Zinc Accumulation in Indian Mustard as Influenced by Nitrogen and Phosphorus Nutrition

Abstract

Mineral nutrition influences plant growth and absorption of elements, which are two factors that influence the accumulation of elements in plant tissues. Proper nutrition may enhance zinc (Zn) accumulation in plants and their potential for land remediation by phytoextraction. Objectives of this study were to determine the effects of nitrogen (N) and phosphorus (P) supply on growth and Zn accumulation by Indian mustard (Brassica juncea Czern.) under simulated Zn‐contaminated conditions. In a factorial experiment, B. juncea (accession 426308) was supplied with five levels of N (50, 150, 250, 350, and 450 mg L−1) in combination with four levels of P (5, 20, 35, and 50 mg L−1) for 3 weeks in solution culture. All solutions contained 3.0 mg Zn L−1, a level of Zn determined to cause Zn toxicity in B. juncea. Although plants had a mean leaf Zn concentration of 639 µg g−1, they did not exhibit symptoms of Zn toxicity (chlorosis of young leaves).
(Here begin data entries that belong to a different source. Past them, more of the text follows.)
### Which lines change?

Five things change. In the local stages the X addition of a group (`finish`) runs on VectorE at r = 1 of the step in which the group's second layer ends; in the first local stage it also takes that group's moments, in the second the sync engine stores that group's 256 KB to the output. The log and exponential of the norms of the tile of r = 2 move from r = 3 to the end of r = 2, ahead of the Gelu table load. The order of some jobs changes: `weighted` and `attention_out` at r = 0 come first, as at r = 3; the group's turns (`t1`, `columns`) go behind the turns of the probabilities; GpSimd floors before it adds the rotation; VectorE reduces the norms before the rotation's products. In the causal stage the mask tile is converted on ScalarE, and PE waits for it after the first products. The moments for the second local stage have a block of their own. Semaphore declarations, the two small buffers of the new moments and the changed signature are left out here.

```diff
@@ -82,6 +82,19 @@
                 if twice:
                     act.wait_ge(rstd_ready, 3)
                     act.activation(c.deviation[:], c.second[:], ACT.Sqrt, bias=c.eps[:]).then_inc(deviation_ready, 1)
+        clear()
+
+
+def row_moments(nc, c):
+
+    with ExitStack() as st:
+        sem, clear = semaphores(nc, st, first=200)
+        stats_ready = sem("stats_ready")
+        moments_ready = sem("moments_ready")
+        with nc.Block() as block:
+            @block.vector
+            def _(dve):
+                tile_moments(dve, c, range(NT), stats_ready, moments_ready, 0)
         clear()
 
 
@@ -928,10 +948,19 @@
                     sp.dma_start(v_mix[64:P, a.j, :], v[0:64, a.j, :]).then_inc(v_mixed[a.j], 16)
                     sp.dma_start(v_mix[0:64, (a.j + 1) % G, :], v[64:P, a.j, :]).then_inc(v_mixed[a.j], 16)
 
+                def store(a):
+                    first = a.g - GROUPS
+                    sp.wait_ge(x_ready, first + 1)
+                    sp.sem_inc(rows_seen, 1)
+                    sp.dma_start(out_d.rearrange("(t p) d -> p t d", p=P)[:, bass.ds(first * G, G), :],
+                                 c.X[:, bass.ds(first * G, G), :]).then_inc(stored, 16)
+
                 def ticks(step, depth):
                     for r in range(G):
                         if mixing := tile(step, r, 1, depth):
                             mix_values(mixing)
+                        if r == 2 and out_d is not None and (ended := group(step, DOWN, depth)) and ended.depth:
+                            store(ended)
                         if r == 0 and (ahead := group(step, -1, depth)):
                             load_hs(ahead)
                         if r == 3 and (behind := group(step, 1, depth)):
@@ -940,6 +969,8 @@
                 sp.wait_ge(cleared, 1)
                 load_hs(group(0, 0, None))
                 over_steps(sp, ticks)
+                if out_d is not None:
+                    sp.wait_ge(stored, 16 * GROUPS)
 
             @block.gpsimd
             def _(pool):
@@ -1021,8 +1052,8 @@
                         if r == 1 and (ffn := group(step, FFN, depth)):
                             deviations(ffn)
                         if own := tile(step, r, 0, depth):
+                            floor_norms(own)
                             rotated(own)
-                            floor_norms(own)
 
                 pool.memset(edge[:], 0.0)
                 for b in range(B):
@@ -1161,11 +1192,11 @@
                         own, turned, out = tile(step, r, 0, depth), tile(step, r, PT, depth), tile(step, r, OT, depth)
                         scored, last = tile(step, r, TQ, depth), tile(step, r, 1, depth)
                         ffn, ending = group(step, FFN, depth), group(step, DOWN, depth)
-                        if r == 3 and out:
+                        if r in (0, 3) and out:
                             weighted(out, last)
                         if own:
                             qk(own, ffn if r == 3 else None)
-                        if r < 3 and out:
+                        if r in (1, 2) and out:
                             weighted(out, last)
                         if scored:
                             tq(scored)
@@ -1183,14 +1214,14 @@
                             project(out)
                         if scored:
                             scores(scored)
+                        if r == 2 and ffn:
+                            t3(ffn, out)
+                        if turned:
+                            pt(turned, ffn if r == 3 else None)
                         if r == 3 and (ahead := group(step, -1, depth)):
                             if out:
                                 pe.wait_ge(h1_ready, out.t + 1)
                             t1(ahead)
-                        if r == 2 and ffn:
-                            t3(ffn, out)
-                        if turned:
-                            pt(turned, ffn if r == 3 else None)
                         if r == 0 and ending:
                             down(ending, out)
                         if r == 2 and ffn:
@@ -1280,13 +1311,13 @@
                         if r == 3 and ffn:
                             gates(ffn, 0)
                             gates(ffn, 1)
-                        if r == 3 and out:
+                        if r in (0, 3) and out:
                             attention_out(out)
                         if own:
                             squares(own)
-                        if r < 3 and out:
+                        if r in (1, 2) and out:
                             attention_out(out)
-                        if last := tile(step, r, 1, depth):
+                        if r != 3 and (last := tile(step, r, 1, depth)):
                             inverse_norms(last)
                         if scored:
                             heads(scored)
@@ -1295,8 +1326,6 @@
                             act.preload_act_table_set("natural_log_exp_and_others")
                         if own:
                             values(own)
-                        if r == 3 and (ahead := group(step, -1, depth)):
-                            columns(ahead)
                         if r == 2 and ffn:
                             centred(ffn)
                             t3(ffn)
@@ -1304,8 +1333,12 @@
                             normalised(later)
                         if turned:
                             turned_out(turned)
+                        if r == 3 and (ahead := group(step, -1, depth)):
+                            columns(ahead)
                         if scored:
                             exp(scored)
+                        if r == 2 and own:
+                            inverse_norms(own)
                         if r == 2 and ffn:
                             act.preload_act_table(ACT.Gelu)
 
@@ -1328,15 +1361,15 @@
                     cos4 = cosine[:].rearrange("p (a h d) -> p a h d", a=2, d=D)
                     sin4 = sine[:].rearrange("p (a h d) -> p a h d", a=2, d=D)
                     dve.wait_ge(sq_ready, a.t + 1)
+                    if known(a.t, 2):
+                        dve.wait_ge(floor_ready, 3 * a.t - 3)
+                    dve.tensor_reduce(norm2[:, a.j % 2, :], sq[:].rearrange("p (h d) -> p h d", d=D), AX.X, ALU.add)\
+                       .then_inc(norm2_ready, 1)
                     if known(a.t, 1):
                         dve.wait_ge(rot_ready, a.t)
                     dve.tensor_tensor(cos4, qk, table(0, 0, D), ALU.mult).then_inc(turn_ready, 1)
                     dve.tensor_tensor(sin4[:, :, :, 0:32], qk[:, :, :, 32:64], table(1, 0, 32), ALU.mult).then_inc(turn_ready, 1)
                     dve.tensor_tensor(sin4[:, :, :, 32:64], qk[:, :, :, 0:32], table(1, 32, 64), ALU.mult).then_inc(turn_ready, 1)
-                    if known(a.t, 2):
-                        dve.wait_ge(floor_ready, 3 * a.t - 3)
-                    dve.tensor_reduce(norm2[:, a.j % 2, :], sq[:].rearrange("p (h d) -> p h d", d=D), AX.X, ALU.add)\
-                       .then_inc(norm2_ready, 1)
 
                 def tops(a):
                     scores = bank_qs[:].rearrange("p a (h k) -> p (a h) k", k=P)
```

Shoot dry mass increased from 9.6 to 14.0 g plant−1 with increasing supply of N up to 150 mg N L−1, but higher levels of N supply did not increase shoot mass further. Plant growth was not influenced by the supply of P in solutions. Mean shoot Zn concentration increased from 483 to 680 µg g−1 as the N concentration in solution increased from 50 to 350 mg N L−1, and shoot Zn concentration increased from 580 to 674 µg g−1 as the P supply in solution increased from 5 to 50 mg L−1. Total Zn accumulation (mg plant−1) in B. juncea shoots increased by 100% (from 4.6 to 9.3 mg Zn plant−1) as the supply of N increased from 50 to 350 mg L−1 and by 20% (from 7.3 to 8.8 mg Zn plant−1) as the supply of P increased from 5 to 50 mg L−1. Iron concentrations in B. juncea roots increased, and concentrations in leaves decreased with increasing supply of P, indicating that plants may be more prone to Fe deficiency with increased P fertility. Results suggest that N fertility, and to a lesser extent P fertility, can be used to increase the Zn phytoextraction potential of B. juncea.